Figure 3: Facebook maps

Neogeography also has practical applications. Websites such as Wikimapia, Openstreetmap, and Google Maps allow anyone to add information and edit their maps. Users can do things such as add buildings or comment on businesses. Maps created by many people can have the advantage of being more detailed than conventional maps (see figure 4), but since they are not made by "professionals" they are also more likely to be inaccurate. 

Figure 4: Openstreetmap.org zoomed to Southwestern University campus
Papadimitriou believes that neogeography is an important step humanity has taken into the future. He states, "Never before has the global sharing of one's local experience been instantaneously possible" (74). Neogeography provides a new way for people to express themselves and interact with each other and the world.















Wednesday, September 19, 2012

Does your iPhone Really Know Where you are?


It may seem as though your phone can pinpoint your exact location, but the real answer is no, your “phone” does not know where you are. However your iPhone does use a combination of three different programs (A-GPS, WiFI Positioning, and Cellular Network Positioning) that all work together to roughly estimate your phones location at the time the GPS or Navigation application (Ap) is being used. 

When the first iPhone had been released there was only one complaint, no GPS feature. The technology for a device that used GPS was already in existence but the integration between phone and GPS had not yet been introduced.

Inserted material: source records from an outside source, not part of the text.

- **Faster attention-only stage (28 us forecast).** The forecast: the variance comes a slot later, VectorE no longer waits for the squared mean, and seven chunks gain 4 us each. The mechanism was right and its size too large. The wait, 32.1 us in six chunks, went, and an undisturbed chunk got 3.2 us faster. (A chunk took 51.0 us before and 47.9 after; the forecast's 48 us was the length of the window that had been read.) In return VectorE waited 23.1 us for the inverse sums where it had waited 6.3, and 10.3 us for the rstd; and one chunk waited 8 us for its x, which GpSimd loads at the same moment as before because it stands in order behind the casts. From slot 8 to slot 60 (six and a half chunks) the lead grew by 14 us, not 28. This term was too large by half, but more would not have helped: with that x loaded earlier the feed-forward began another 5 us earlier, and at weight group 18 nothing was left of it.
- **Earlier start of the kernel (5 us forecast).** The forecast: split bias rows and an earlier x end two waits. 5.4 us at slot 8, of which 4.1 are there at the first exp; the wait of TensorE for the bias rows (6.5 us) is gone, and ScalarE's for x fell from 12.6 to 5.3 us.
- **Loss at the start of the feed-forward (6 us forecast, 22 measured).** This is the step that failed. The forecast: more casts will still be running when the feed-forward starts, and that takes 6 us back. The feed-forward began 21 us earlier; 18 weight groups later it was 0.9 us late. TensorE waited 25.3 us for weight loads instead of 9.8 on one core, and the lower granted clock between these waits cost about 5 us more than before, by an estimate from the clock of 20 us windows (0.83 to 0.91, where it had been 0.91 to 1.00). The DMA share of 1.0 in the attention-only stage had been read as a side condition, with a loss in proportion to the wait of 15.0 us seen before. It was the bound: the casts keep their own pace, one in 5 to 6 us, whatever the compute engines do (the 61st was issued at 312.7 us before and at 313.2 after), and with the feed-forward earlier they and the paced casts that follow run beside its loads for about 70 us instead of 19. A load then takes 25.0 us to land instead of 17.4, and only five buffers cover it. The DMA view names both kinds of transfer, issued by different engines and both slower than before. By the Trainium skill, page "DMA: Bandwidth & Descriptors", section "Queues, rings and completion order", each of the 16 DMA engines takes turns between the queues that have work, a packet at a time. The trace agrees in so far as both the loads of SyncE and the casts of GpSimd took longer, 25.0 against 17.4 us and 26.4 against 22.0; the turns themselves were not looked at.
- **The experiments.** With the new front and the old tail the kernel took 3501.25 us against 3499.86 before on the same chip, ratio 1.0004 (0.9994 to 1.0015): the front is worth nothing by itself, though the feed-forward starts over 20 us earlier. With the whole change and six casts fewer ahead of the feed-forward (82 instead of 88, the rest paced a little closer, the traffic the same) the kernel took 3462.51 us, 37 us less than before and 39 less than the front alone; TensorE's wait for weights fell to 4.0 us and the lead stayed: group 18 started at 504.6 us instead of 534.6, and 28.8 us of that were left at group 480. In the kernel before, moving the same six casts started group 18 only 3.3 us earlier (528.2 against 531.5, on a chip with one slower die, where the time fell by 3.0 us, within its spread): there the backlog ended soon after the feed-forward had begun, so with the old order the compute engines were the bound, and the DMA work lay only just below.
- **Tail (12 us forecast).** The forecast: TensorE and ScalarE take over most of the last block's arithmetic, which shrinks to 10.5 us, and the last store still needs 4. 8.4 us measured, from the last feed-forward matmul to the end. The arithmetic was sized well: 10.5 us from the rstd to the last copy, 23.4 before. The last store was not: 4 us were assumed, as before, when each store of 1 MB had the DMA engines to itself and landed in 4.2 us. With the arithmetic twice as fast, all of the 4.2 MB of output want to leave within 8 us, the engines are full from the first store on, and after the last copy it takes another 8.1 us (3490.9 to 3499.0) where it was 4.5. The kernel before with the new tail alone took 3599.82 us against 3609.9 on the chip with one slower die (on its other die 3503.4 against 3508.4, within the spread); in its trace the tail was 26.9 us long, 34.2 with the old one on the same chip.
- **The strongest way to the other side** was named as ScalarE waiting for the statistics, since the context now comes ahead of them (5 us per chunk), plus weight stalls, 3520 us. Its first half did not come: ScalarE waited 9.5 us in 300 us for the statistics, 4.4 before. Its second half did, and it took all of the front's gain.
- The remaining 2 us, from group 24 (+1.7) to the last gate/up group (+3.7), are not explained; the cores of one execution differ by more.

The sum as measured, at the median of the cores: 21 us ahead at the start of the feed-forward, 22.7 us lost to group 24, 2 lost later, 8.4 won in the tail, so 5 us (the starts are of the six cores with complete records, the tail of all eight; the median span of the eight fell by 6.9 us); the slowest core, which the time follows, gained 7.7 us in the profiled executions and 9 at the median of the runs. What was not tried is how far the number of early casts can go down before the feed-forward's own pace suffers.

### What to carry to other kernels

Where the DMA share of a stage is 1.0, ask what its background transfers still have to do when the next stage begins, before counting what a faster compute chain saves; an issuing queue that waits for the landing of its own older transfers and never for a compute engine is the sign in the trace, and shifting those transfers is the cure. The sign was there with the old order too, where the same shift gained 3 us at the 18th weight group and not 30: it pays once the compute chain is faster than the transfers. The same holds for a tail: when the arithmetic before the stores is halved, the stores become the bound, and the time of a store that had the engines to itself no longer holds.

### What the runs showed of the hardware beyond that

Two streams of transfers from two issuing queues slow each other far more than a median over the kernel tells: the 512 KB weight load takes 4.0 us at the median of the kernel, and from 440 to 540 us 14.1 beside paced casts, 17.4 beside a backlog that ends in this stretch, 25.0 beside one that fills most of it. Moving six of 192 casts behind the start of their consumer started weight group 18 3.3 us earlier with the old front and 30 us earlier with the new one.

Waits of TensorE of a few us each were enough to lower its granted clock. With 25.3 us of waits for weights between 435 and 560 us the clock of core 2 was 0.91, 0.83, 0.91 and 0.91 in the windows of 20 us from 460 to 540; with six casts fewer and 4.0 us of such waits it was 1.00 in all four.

A year later the iPhone 3G was released which included a GPS application. 

After an article was released by Paul A Zandbergen on how the iPhone 3G uses A-GPS, WiFI Positioning, and Cellular Network Positioning to determine your location it was better understood that the phone itself does not know your location; it is the opening of the GPS Ap that configures the three programs to find your location. Once the configuration between the three had become available more applications began to integrate it for their own purposes. Some of these are “Restaurant Finder”, “Facebook”, “Weather Now”, etc.  

The three programs used for the configuration process overlap to get a more accurate reading on your location. A – GPS or Assisted GPS uses “many of the functions of a full GPS receiver, [but mostly] are performed by a remote GPS location server. This remote server provides the A-GPS mobile device with satellite orbit and clock information” (Zandberbergen, 2009). Just using A – GPS still provides a bit of inaccuracy compared to a GPS only device.
 “WiFi positioning uses terrestrial based WiFi access points (APs) to determine location” (Zandberbergen, 2009). These “terrestrial access points” are signals that your phone emits when using certain Ap’s. Because of the vast amount of people always on their phones using these applications it often causes an overlap in signals “creating a natural reference system for determining location.” 
Cellular positioning uses cells and towers to estimate your location. “When a user connects to the network, the mobile device is allocated to the base station transmitting with the strongest field strength. The most basic form of cellular positioning is to use the (known) location of this base station” (Zandberbergen, 2009). Because it only allocates your position to the closest tower or base your actual location is often off by a couple of miles.

So individually each program is slightly flawed which makes it undesirable to the user. In order to get a product that is accurate Apple merged the three programs together to give you the GPS system your phone currently uses to give the best accuracy. 
 Zandberbergen, P. A. (2009). Accuracy of iPhone Locations: A Comparison of Assisted GPS, WiFI, and Cellular Positioning. Transactions in GIS, 13, 5-25.